L’idée est surtout de décourager les ordres de missions ou les invitations qui tombent au moment où une motion -ou pétition- a été notifiée à une autorité provinciale. Ce phénomène commence à déranger au niveau des institutions judiciaires compétentes pour arbitrer les conflits dans les provinces.
Depuis quelques jours, les réflexions sont faites pour le décourager après des constats déplorés dans les différentes provinces. D’après la jurisprudence constante de la Cour constitutionnelle, le respect des droits de la défense a comme corolaire le principe de contradiction qui veut que l’accusé soit mis à même de discuter les griefs formulés contre lui en présentant ses moyens de défense. C’est le principe contradictoire ou de la contradiction. Cependant, dans plusieurs cas, la Cour a eu à déclarer fondées toutes requêtes par lesquelles les requérants ont été déchus de leurs postes sans avoir été mis dans les conditions de présenter leurs moyens de défense, ce, alors qu’ils étaient en missions officielles en dehors de la province.
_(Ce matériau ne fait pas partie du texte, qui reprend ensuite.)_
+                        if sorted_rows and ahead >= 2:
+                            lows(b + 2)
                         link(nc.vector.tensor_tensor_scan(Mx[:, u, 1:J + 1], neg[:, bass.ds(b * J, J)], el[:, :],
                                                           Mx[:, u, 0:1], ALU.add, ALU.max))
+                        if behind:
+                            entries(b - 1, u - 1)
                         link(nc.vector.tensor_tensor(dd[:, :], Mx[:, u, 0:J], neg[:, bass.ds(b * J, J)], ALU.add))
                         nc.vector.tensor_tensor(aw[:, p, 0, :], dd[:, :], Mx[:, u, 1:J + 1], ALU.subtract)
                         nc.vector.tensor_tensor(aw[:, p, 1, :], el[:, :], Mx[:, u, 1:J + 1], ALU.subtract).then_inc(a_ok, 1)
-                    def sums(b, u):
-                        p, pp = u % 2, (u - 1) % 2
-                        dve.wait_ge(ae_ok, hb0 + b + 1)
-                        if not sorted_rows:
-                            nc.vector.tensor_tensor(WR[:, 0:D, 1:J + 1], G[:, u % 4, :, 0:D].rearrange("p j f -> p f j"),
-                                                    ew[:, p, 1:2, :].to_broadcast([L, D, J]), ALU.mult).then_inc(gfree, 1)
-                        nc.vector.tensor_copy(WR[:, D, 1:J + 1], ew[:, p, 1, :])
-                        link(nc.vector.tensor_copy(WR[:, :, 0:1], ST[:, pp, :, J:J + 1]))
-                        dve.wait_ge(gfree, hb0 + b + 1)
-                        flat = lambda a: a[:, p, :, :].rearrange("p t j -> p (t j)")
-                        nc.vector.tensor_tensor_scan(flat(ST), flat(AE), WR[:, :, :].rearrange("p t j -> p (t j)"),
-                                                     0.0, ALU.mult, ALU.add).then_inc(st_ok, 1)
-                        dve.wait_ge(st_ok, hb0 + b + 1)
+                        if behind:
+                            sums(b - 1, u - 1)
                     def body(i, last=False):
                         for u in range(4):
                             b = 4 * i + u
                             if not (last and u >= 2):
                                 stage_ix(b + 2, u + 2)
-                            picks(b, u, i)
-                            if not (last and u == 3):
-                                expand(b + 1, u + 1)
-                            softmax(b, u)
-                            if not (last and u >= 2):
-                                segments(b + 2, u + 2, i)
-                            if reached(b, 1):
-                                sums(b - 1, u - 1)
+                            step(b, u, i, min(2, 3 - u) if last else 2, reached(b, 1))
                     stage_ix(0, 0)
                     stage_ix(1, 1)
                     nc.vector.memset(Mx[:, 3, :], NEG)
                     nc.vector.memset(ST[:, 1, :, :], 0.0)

Dans le cadre d’un requérant qui est en mission officielle, est-ce qu’il est fondé d’invoquer la violation du droit de la défense, lorsqu’après un long séjour, en dehors de sa province, il venait à être déchu par une Assemblée délibérante? La question vaut son pesant d’or.
En RD-Congo, le juge constitutionnel n’a pas manqué de recadrer certains requérants qui ont voulu s’appuyer de manière abusive sur sa jurisprudence, en invoquant les prolongations injustifiées des missions officielles en dehors de la province alors qu’ils étaient notifiés des griefs portés à leurs charges et régulièrement notifiés des dates prévues pour présenter leurs moyens de défense. On a souvent constaté que la Cour a fait observer qu’il était étonnant que le requérant qui avait déjà sollicité et obtenu un report d’un mois pour bien analyser les griefs mis à sa charge, soit le même à solliciter un nouveau report pour un rendez-vous à Kinshasa avec l’équipe de contrôle de l’IGF, alors qu’aucune pièce du dossier ne renseigne qu’il a été officiellement invité par cette institution.
Sa conclusion est sans appel; le requérant a usé des procédés dilatoires pour faire échec à l’initiative du contrôle parlementaire. Cette jurisprudence a abouti à la conclusion selon laquelle le requérant a été mis dans les conditions d’exercer ses droits de la défense du fait de l’information portée à sa connaissance avec indication des faits, de la date et du lieu pour présenter ses moyens, même s’il invoque qu’il était en mission officielle en dehors de la province, dès lors qu’il n’a pas présenté aucune pièce lui accordant une prolongation de sa mission au-delà de la date prévue pour son audition devant l’Assemblée délibérante.
Enfin, la jurisprudence a voulu démontré qu’en dehors d’un cas de force majeure, il relève de la responsabilité de l’Exécutif provincial de répondre en priorité à l’invitation de l’organe délibérant et ne pas se fonder sur un allongement indéterminé du séjour en dehors de la province sur base d’un ordre de mission signé par l’autorité provinciale devant faire l’intérim.